§ DIRECTIONS
Print the records below from the first line through the line containing "TOKENS = B * N", both included, word for word.

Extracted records
────────

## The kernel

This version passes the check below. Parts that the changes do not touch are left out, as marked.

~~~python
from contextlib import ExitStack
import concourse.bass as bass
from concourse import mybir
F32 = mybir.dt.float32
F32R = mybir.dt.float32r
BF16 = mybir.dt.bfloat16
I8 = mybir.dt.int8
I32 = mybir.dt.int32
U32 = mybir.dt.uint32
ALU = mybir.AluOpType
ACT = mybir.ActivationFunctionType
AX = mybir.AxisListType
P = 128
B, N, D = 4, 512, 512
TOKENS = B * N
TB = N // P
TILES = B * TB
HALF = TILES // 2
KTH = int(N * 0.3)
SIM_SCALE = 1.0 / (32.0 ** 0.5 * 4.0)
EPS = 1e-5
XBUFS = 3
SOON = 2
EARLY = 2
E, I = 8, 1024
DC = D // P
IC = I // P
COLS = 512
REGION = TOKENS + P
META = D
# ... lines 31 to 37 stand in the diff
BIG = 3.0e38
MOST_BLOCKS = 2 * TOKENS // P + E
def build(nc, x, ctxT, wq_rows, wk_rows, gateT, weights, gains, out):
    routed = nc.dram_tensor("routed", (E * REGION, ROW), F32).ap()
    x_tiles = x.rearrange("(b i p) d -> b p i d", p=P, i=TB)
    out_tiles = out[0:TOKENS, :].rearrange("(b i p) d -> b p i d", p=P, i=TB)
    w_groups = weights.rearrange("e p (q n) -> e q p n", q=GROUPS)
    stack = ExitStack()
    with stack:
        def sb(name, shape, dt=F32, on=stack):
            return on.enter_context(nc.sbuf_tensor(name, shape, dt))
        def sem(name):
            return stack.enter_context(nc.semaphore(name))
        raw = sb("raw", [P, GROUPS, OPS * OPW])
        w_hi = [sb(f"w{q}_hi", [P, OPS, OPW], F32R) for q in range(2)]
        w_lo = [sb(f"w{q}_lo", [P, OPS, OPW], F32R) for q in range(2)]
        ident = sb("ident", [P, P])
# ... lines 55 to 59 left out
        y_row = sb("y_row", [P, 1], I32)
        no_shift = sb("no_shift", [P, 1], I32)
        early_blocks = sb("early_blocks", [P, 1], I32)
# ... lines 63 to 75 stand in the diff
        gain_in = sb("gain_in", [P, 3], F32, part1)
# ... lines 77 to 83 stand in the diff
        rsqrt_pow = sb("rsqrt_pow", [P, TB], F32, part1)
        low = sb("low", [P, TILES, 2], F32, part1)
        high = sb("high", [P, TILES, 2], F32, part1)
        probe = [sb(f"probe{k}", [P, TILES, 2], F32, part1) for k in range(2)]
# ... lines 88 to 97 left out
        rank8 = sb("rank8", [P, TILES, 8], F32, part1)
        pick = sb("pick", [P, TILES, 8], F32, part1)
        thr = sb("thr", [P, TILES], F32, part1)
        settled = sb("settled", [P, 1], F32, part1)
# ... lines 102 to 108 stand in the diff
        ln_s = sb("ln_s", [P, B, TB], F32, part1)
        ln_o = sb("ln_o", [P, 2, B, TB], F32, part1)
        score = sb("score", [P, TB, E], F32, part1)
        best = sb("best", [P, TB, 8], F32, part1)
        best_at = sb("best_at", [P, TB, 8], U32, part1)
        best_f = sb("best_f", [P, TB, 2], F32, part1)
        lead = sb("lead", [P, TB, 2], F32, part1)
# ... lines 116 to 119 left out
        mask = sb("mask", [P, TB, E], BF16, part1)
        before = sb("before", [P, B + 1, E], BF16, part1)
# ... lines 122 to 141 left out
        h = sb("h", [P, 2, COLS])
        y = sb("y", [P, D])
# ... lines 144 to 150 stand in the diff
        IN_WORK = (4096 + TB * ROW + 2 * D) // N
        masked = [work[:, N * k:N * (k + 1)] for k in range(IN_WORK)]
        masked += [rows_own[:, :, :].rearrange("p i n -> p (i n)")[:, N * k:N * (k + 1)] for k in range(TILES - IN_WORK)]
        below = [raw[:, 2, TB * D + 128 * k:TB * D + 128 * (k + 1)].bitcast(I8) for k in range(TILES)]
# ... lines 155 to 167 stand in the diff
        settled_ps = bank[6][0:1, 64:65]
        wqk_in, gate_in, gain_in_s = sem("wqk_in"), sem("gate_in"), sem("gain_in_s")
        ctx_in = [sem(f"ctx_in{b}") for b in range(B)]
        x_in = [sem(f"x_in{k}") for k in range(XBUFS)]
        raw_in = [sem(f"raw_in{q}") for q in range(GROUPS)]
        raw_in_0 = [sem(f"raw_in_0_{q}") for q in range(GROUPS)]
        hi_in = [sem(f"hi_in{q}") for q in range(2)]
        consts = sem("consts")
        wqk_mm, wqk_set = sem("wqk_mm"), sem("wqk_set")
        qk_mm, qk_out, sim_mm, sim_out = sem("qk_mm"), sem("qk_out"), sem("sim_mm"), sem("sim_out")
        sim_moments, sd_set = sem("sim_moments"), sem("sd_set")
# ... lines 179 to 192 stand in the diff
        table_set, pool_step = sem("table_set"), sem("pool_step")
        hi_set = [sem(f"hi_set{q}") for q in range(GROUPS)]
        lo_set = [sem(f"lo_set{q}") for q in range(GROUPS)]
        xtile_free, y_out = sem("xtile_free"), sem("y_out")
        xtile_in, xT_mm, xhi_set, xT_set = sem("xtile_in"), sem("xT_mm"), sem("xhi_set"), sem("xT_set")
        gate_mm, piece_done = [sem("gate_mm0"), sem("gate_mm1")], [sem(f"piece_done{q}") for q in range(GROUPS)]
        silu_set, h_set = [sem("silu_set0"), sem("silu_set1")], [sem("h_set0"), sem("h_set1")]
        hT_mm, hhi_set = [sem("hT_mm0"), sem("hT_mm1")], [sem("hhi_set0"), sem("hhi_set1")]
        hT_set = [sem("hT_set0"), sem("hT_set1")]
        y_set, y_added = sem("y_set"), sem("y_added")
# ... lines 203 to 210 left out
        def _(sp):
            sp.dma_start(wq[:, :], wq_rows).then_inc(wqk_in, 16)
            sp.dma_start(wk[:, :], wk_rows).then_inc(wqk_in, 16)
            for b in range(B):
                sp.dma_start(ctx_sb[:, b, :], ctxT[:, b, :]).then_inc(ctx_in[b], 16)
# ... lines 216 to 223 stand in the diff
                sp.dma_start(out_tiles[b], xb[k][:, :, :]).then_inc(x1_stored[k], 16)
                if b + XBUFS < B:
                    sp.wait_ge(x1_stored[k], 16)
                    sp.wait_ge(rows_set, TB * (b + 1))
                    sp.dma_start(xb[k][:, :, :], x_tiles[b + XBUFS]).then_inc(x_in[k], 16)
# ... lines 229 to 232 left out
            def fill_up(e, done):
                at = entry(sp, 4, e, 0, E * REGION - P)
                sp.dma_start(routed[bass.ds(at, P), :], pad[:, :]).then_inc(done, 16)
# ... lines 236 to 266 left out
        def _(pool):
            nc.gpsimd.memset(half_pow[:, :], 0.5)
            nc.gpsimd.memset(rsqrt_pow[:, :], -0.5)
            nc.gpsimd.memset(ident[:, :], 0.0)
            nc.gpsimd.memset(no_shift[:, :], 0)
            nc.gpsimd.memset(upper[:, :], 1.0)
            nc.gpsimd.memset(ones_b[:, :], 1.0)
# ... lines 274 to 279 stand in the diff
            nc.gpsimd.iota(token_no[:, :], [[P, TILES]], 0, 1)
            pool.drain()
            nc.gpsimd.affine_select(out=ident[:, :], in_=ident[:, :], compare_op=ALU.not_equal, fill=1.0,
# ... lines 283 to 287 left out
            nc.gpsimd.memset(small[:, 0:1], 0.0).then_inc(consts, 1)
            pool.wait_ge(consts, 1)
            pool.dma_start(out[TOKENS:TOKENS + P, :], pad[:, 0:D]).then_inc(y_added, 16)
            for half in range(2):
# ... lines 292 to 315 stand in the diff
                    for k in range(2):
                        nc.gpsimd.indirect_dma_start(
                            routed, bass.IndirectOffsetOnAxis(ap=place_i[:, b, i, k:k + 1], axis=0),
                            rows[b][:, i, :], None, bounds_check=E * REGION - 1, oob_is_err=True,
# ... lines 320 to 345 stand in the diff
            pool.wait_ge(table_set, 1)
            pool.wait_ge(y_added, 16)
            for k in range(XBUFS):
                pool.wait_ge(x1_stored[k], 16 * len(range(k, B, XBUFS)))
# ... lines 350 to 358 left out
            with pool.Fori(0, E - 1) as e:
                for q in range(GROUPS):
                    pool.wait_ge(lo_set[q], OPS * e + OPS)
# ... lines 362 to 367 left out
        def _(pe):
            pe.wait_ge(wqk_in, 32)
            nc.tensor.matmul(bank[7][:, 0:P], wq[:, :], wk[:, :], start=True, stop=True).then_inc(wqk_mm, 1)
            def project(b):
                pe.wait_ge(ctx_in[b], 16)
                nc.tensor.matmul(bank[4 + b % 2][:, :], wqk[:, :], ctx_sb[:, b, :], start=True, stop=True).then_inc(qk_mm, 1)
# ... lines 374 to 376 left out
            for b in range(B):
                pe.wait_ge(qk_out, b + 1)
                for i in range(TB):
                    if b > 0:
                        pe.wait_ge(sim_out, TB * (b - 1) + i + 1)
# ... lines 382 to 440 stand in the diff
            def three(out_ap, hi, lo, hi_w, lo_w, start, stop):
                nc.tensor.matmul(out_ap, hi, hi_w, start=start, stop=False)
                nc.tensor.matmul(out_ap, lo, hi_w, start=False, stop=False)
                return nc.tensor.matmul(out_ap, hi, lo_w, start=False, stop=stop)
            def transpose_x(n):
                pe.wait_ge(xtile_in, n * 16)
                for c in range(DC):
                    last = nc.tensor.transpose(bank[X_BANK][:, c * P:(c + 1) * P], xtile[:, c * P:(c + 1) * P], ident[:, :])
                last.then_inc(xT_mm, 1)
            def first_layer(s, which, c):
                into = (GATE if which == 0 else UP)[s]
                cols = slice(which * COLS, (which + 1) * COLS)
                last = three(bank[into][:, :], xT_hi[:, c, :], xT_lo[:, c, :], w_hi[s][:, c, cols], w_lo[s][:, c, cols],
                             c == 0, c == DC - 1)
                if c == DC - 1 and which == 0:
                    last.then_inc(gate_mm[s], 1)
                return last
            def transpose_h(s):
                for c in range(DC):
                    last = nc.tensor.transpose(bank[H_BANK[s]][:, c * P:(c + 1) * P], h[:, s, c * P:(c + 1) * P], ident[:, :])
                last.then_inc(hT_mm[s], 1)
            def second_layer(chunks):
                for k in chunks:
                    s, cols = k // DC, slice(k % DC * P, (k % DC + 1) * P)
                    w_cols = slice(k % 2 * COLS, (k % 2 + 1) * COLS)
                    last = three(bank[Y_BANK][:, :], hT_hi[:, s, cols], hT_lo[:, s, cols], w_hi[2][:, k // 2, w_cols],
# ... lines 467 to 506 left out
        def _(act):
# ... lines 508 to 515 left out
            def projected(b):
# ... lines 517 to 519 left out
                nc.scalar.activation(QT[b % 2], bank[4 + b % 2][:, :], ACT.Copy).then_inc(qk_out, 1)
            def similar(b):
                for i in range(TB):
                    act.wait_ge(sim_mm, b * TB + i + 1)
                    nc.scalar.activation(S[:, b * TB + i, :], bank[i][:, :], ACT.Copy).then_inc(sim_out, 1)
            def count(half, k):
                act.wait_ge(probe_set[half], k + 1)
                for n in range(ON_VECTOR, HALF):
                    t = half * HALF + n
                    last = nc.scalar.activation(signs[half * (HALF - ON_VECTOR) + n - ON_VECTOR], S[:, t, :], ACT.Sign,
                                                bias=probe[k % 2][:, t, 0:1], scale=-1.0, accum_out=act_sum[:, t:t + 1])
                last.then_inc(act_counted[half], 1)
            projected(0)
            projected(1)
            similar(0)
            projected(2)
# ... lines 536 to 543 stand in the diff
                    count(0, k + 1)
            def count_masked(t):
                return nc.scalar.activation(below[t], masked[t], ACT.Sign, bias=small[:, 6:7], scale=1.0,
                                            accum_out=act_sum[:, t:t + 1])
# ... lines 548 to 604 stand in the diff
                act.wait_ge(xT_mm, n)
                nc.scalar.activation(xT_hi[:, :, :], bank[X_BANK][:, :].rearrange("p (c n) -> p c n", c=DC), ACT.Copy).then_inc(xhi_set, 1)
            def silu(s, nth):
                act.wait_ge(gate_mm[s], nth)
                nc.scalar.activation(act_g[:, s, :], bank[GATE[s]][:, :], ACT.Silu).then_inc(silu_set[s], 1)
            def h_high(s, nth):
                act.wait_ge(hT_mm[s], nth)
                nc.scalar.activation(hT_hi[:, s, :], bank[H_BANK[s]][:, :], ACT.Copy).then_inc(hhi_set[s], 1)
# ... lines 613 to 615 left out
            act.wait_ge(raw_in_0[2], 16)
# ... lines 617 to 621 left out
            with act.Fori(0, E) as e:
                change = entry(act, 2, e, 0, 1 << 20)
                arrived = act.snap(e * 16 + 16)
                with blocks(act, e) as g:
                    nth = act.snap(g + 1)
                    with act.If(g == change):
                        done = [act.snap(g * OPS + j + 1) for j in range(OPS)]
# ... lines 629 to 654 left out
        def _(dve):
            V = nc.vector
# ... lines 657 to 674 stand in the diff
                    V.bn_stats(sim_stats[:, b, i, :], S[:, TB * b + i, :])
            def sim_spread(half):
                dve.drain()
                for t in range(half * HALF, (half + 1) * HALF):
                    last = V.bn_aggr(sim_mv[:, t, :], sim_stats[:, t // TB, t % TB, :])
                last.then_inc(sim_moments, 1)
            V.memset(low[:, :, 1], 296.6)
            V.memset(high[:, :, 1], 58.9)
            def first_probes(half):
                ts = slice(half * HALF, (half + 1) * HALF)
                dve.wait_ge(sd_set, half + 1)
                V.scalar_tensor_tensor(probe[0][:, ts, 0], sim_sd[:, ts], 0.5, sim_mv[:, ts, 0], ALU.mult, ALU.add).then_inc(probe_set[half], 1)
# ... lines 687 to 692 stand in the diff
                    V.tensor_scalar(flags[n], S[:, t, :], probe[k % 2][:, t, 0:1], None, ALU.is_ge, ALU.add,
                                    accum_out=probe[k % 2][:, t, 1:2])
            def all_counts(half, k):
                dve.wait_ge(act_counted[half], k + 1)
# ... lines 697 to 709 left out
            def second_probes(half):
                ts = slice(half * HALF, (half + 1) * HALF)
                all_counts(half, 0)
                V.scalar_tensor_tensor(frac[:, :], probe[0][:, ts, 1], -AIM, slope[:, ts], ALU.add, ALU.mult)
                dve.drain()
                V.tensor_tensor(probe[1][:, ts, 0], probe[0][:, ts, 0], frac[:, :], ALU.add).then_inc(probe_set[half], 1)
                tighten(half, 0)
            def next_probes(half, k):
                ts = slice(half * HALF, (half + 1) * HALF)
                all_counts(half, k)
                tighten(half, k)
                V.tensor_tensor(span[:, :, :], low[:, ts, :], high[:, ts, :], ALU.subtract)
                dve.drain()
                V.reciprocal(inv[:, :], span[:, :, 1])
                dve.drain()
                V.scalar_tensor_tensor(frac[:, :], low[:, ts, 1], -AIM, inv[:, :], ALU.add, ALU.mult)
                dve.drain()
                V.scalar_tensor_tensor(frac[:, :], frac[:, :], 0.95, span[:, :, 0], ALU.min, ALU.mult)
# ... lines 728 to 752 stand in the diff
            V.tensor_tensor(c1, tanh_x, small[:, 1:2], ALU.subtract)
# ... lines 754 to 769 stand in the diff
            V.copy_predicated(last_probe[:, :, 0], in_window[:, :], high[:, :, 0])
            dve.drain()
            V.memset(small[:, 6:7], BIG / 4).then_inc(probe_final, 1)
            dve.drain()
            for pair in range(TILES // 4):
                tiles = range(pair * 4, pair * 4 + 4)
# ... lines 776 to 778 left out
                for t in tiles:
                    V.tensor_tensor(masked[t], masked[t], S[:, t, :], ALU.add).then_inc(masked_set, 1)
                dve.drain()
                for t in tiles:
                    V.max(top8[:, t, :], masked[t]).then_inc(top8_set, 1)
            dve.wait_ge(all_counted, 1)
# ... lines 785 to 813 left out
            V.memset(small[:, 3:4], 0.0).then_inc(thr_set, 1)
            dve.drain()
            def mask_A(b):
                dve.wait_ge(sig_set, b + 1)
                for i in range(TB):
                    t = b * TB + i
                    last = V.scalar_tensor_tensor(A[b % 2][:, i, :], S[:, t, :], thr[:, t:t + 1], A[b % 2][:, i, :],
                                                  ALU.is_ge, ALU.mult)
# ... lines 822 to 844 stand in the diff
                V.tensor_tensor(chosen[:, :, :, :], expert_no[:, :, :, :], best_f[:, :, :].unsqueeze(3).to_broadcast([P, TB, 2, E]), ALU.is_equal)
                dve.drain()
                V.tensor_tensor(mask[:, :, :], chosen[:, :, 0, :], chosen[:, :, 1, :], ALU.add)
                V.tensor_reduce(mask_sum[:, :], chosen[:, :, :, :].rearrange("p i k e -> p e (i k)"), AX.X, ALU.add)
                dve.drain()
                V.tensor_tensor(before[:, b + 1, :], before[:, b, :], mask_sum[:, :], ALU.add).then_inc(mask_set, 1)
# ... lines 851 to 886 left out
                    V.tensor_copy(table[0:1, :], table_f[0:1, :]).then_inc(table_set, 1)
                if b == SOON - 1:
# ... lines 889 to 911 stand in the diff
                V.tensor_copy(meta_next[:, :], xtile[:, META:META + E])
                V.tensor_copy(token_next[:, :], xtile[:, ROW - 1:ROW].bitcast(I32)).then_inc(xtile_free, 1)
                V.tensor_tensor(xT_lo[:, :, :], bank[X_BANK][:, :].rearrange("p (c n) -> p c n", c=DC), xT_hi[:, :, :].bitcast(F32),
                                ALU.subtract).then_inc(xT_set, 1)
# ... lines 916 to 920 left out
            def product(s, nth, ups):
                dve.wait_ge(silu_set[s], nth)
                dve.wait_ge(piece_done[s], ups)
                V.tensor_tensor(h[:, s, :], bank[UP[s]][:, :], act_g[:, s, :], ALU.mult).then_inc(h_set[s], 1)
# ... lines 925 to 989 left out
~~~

────────

§ SOLUTION FOR THIS PROBLEM
## The kernel

This version passes the check below. Parts that the changes do not touch are left out, as marked.

~~~python
from contextlib import ExitStack
import concourse.bass as bass
from concourse import mybir
F32 = mybir.dt.float32
F32R = mybir.dt.float32r
BF16 = mybir.dt.bfloat16
I8 = mybir.dt.int8
I32 = mybir.dt.int32
U32 = mybir.dt.uint32
ALU = mybir.AluOpType
ACT = mybir.ActivationFunctionType
AX = mybir.AxisListType
P = 128
B, N, D = 4, 512, 512
TOKENS = B * N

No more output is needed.